Simultaneously, a flat 35% Customs Duty rate was imposed on specified car components, a move that was met with vehement criticism. The lack of discrimination between critical and non-critical parts irked industry experts who argued for nuanced rates that considered the importance of components – bumpers, spare tyres, suspension and brake components, protective strips, luggage compartments and more. However, the government’s decision, seemingly made in haste, created a ripple effect. Assemblers found themselves caught between rising production costs and a market unable to bear the burden of inflated prices. The consequence was a support industry on the verge of a precipice, grappling with the dilemma of survival amidst adverse economic conditions.

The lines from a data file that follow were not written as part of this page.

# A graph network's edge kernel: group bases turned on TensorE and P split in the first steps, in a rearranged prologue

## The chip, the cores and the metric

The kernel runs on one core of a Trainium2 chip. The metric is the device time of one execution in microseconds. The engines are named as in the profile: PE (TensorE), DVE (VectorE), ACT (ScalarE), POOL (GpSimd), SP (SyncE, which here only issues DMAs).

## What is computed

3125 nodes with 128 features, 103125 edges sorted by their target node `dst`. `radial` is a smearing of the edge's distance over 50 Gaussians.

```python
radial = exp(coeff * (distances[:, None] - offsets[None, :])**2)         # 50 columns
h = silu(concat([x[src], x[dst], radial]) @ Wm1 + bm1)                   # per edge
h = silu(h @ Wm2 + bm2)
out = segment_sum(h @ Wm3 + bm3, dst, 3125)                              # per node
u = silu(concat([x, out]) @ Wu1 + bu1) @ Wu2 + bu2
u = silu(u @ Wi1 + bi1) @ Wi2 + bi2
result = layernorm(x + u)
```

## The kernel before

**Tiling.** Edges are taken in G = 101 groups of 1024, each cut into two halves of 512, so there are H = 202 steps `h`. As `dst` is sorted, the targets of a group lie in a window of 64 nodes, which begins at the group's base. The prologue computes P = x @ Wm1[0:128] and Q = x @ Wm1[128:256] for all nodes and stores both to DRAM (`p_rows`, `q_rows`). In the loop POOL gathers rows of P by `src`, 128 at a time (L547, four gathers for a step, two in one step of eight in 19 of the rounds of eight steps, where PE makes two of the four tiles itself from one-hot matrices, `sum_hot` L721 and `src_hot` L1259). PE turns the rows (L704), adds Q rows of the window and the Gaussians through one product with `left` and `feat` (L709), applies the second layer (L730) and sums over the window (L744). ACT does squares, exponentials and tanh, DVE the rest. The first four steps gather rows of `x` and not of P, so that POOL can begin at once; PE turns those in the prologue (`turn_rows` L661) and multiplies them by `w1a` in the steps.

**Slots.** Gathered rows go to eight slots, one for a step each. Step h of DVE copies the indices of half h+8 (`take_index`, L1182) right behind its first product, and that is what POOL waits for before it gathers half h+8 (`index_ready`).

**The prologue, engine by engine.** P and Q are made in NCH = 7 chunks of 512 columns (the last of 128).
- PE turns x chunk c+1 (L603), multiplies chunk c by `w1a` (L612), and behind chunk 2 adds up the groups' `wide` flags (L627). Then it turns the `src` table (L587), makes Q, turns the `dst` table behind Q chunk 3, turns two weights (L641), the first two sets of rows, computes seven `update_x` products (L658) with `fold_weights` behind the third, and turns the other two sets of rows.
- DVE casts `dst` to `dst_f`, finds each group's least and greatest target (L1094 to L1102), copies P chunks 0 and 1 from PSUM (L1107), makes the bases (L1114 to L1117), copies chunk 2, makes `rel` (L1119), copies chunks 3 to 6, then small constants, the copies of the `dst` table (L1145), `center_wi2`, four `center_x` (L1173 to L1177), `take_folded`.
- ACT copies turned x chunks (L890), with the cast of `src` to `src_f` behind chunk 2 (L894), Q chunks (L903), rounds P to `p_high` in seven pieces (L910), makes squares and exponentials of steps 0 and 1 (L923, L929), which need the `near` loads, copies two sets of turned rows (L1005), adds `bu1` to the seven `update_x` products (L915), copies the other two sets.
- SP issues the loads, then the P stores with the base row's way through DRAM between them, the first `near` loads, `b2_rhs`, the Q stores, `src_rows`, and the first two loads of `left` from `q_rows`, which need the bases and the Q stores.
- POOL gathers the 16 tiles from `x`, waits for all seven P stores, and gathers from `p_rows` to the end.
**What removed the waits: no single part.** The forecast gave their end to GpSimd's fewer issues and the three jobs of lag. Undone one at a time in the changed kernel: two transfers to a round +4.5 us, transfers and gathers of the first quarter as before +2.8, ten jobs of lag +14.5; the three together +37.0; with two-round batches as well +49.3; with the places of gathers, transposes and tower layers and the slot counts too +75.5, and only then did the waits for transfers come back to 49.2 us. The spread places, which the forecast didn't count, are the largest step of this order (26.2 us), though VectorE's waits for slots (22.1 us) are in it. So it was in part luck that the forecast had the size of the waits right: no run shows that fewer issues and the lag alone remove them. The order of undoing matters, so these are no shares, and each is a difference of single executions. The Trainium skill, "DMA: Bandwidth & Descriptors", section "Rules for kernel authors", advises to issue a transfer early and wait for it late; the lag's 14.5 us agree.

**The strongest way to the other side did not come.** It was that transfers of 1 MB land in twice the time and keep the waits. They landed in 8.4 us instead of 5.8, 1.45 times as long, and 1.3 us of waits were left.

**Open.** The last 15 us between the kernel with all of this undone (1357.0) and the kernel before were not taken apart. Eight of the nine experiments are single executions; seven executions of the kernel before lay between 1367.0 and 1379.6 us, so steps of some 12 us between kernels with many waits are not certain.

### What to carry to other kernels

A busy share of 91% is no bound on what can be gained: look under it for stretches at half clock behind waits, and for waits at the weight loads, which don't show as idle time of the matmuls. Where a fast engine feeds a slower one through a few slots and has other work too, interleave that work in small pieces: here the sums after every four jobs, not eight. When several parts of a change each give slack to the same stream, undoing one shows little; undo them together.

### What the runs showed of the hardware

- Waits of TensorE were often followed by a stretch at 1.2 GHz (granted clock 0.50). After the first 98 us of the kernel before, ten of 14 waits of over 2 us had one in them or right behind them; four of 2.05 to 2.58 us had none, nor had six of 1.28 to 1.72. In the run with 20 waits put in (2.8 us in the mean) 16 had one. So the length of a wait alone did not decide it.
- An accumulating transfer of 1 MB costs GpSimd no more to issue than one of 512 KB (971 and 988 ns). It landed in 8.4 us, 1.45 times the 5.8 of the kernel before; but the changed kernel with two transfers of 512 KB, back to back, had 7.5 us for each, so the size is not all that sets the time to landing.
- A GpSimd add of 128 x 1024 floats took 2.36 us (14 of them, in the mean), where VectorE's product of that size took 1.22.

• Signs of Recovery? As 2023 advances, there are a few signs of salvage. Rather, the further slippage is alarming. During July-September 2023, only 16,021 cars have been sold as against 28,571 in an already impacted same period last year – a decline of a further 44%. New investment is all but stifled with manufacturers, such as Toyota, scampering to preserve their current investment of Rs 2.5 billion in the assembly of Pakistan’s first hybrid EV vehicle.
Industry analysts believe that the industry requires more than just temporary relief measures; it requires a comprehensive, well-thought-out strategy. Policymakers must consider the industry’s core needs – accessible financing options, streamlined import regulations and incentives for innovation and technological advancement. A coming together of minds between the government, industry players, and financial institutions is imperative to provide the much-needed stimulus.
In summary, one can only hope that government support, improving economic factors, the resilience of manufacturers and aspirations of the workforce, and the latent demand that still simmers beneath the surface will jumpstart this now sputtering industry.